Hacer pez cebra Gynogenetic diploides por presión inicial
Summary
Este es un método para la generación de embriones de pez cebra gynogenetic diploide (embriones, cuya única contribución genética proviene de la madre) por el bloqueo de la segunda división meiótica inmediatamente después de la fertilización con luz ultravioleta inactiva los espermatozoides. EP embriones no son totalmente homocigotos debido a la recombinación en la primera división meiótica, sin embargo, son homocigotos en todos los lugares que no han sido separados de sus centrómero por recombinación.
Abstract
Heterocigosidad en eucariotas diploides a menudo hace que los estudios genéticos engorroso. Métodos que producen descendencia viable diploides homocigóticos directamente de las mujeres heterocigotas permite F1 hembras mutadas que se proyectarán directamente de mutaciones deletéreas en una pantalla acelerado avance genético. Streisinger et al.<sup> 1,2</sup> Describe los métodos para la toma de gynogenetic (homocigotos) pez cebra diploide mediante la activación de los huevos de pez cebra con la luz ultravioleta inactiva los espermatozoides y la prevención sea la segunda meiosis o la primera división celular cigóticos el uso de tratamientos físicos (calor o presión) que los microtúbulos deploymerize. La "presión inicial" (EP) método se bloquea la meiosis II, que se produce poco después de la fecundación. El método EP produce un alto porcentaje de embriones viables que se pueden desarrollar a adultos fértiles de ambos sexos. El método genera embriones que son homocigotos en todos los lugares excepto aquellos que fueron separados de sus centrómero por la recombinación durante la meiosis I. mutaciones homocigóticas se detectan en las garras del Parlamento Europeo entre el 50% de loci centromérica y menos del 1% para los loci telomérica. Este método se reproduce textualmente del Libro de pez cebra<sup> 3</sup>.
Protocol
Discussion
Es importante asegurarse de que los embriones producidos por este método son diploides cierto gynogenetic. Como controles, generar una nidada de huevos diploides normales (al mantener a un lado algunos de los espermatozoides sin UV-inactivación) y un grupo de embriones haploides (por un lado mantener una nidada de huevos fecundados con el esperma de UV, sin pasar por el procedimiento de EP). En un mensaje embriones haploides días de fertilización tienen un eje cuerpo corto, el cerebro y la morfología irregular somi…
Acknowledgements
Los métodos para la fertilización in vitro y diploides gynogenetic fueron desarrollados para el pez cebra por Charline Walker en el laboratorio de George Streisinger en la Universidad de Oregon en los años 1970 y 1980. El método descrito aquí no ha cambiado desde los protocolos de Charline que están disponibles en su totalidad en el Libro de pez cebra 3.

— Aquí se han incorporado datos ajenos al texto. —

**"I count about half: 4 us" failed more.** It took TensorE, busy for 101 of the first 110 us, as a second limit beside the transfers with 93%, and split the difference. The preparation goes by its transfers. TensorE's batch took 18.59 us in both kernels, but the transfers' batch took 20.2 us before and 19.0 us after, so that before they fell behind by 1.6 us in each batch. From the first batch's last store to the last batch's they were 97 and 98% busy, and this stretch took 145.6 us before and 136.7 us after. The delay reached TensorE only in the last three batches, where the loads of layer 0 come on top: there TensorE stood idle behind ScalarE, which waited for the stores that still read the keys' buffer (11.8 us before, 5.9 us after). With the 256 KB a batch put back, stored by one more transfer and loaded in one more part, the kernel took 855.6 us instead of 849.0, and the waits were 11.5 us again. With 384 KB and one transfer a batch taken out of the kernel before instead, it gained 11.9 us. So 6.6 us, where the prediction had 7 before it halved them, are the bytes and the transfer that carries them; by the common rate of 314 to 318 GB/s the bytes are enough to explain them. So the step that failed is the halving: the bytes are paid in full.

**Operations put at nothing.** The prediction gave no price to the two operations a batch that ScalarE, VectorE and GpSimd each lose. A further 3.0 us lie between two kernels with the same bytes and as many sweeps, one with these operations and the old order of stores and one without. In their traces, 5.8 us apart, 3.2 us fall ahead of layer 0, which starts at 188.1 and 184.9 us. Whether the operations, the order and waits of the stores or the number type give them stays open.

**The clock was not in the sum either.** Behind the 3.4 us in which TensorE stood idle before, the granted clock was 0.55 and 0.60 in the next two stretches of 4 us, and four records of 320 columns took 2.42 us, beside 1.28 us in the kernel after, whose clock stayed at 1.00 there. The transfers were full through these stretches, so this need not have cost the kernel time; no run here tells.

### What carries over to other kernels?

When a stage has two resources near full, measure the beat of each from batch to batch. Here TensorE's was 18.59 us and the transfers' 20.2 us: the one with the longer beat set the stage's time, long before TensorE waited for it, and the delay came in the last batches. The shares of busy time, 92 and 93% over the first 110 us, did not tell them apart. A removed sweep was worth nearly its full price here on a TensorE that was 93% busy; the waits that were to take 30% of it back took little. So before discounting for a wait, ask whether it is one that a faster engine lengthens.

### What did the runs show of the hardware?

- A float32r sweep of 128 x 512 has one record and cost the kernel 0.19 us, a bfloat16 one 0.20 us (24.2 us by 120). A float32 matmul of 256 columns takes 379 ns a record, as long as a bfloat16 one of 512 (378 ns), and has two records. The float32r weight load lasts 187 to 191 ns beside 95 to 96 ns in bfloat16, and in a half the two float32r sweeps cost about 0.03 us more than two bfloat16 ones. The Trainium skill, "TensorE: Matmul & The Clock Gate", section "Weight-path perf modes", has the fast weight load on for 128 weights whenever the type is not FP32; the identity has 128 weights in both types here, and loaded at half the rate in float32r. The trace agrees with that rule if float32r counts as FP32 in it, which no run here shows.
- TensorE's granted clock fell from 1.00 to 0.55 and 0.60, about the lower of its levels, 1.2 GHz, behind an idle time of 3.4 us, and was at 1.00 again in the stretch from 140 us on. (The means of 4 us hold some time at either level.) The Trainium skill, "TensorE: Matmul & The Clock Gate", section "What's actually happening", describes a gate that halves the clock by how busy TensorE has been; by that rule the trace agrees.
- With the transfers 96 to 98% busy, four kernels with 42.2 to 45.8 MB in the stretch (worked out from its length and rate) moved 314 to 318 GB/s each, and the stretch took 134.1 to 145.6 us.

Los métodos para la fertilización in vitro y diploides gynogenetic fueron desarrollados para el pez cebra por Charline Walker en el laboratorio de George Streisinger en la Universidad de Oregon en los años 1970 y 1980. El método descrito aquí no ha cambiado desde los protocolos de Charline que están disponibles en su totalidad en el Libro de pez cebra 3.
Materials
| Material Name | Tipo | Company | Catalogue Number | Comment |
|---|---|---|---|---|
| Tricaine | Sigma | |||
| Watch glass | ||||
| French Press | ||||
| Pressure cylinder | ||||
| Instant ocean | ||||
| Pasteur pipettes | Cut off the narrow end, fire polish | |||
| UV cross-linker | ||||
| microcapillaries |
Riferimenti
- Streisinger, G. Segregation analyses and gene-centromere distances in zebrafish. Genetica. 112 (2), 311-311 (1986).
- Streisinger, G. Production of clones of homozygous diploid zebra fish (Brachydanio rerio). Nature. 291 (5813), 293-293 (1981).
- Westerfield, M. . The Zebrafish Book: A guide for the laboratory use of zebrafish (Danio rerio). , (2000).
- Johnson, S. L., Africa, D., Horne, S., Postlethwait, J. H. Half-tetrad analysis in zebrafish: mapping the ros mutation and the centromere of linkage group I. Genetica. 139 (4), 1727-1727 (1995).
- Beattie, C. E., Raible, D. W., Henion, P. D., Eisen, J. S. Early pressure screens. Methods Cell Biol. 237 (71), 2575-25 (1999).
- Johnson, S. L. Centromere-linkage analysis and consolidation of the zebrafish genetic map. Genetica. 142 (4), 1277-1277 (1996).
- Trede, N. S. Zebrafish mutants with disrupted early T-cell and thymus development identified in early pressure screen. Dev Dyn. 237 (9), 2575-2575 (1999).